Organizational Alignment: Visibility

If you’ve ever been a software engineer, you probably have experienced thrash: when priorities change overnight and you’re expected to drop everything. And then they change again. And again.

How does this happen?

Thrash happens when an organization is not able to see the effect of its decisions on priorities. It happens because people cannot make decisions based on on what they do not see or do not know. It happens when there is no clarity about what’s important.

Compounding Problems

When software delivery priorities change abruptly, it creates WIP (work in progress). This WIP is left off to the side, where it decays. Decay in knowledge work means the assumptions about reality or the code change (because time passes) or people forget what they were doing and have to figure it all out again.

After the abrupt change, other priorities that were also important are remembered. But they’re behind. Why are they behind? People acknowledge the changing priorities as part of the cause, but rarely its full impact.

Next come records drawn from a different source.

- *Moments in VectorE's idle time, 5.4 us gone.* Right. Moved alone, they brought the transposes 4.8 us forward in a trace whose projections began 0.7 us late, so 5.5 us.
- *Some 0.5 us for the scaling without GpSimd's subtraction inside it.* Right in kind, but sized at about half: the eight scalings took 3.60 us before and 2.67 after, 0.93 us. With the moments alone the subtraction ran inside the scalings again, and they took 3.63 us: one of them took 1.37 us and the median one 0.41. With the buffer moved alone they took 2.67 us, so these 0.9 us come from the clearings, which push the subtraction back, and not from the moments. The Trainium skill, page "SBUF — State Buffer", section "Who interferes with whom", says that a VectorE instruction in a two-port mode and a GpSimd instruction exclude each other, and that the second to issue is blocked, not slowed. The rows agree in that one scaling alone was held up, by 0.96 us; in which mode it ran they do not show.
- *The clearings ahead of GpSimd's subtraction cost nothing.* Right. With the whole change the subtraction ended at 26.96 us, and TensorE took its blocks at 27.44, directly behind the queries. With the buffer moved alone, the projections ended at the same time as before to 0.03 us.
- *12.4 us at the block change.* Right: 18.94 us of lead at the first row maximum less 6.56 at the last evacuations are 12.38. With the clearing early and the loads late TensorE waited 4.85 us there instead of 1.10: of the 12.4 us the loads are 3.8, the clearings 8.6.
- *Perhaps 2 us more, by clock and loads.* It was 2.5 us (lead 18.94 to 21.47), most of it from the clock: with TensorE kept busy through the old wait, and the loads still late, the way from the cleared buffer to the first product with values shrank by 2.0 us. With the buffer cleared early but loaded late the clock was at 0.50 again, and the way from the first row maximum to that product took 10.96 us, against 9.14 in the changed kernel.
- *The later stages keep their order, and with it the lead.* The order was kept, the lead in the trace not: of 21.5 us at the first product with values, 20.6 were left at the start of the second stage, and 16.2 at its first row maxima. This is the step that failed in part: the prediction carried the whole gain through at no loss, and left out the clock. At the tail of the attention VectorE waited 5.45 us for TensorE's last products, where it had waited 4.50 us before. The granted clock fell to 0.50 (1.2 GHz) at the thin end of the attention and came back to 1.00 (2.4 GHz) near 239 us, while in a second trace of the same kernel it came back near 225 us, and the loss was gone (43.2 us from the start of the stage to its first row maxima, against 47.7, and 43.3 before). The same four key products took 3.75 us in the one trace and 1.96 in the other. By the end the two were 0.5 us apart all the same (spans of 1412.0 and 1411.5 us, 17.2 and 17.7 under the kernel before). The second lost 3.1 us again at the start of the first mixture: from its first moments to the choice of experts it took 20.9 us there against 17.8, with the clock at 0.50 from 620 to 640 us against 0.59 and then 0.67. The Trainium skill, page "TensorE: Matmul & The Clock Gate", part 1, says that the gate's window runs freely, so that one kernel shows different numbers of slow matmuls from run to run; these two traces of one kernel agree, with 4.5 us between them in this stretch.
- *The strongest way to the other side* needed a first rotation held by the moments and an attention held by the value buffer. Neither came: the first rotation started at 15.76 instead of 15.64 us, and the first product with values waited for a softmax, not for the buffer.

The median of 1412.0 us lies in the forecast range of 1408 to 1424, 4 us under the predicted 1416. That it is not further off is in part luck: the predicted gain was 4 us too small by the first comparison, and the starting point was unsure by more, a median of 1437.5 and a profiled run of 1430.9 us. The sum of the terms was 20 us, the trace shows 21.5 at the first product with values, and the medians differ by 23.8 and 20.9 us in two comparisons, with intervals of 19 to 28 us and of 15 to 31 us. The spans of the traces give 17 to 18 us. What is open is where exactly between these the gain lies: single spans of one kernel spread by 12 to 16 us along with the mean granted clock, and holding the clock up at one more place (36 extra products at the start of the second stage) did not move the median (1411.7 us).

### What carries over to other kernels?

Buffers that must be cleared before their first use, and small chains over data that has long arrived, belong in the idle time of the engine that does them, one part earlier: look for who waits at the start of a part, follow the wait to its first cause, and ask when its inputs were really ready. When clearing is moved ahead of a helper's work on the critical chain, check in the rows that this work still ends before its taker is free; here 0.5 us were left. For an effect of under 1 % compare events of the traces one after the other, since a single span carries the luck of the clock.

More things are late. And then the things that were coming after those things are late.

Sure, we had one bad problem, but we can’t keep blaming that forever. The engineers are obviously to blame. This creates some tension, and some awkward conversations. Everyone agrees it shouldn’t happen and they start padding estimates.

Padded estimates are obviously BS, and trust starts to drop, especially after the first 2-month piece of work is delivered in 3 weeks without any explanation as to why that’s possible.

Then, in an effort to save face, some engineers give wildly over-optimistic estimates that don’t include all of the responsible work they should do to make sure software can continue to be delivered.

Nobody believes the engineers either way, and suddenly everything is completely dysfunctional.

Whose fault is this?

It’s easy to throw blame around, and honestly it’s probably deserved on the engineering side.

But more importantly, why does this happen?

You can’t work with what you can’t see

If you can’t see it, it’s not there.

Sometimes priorities are not enumerated and written down.

Other times, the work that represents the commitments to those priorities is not represented in a place that can be seen.

But most often, the work can be seen but is not accessible. Or not discoverable. Or buried in noise.

JIRA, for instance, allows you to create 1000’s of tickets in your backlog.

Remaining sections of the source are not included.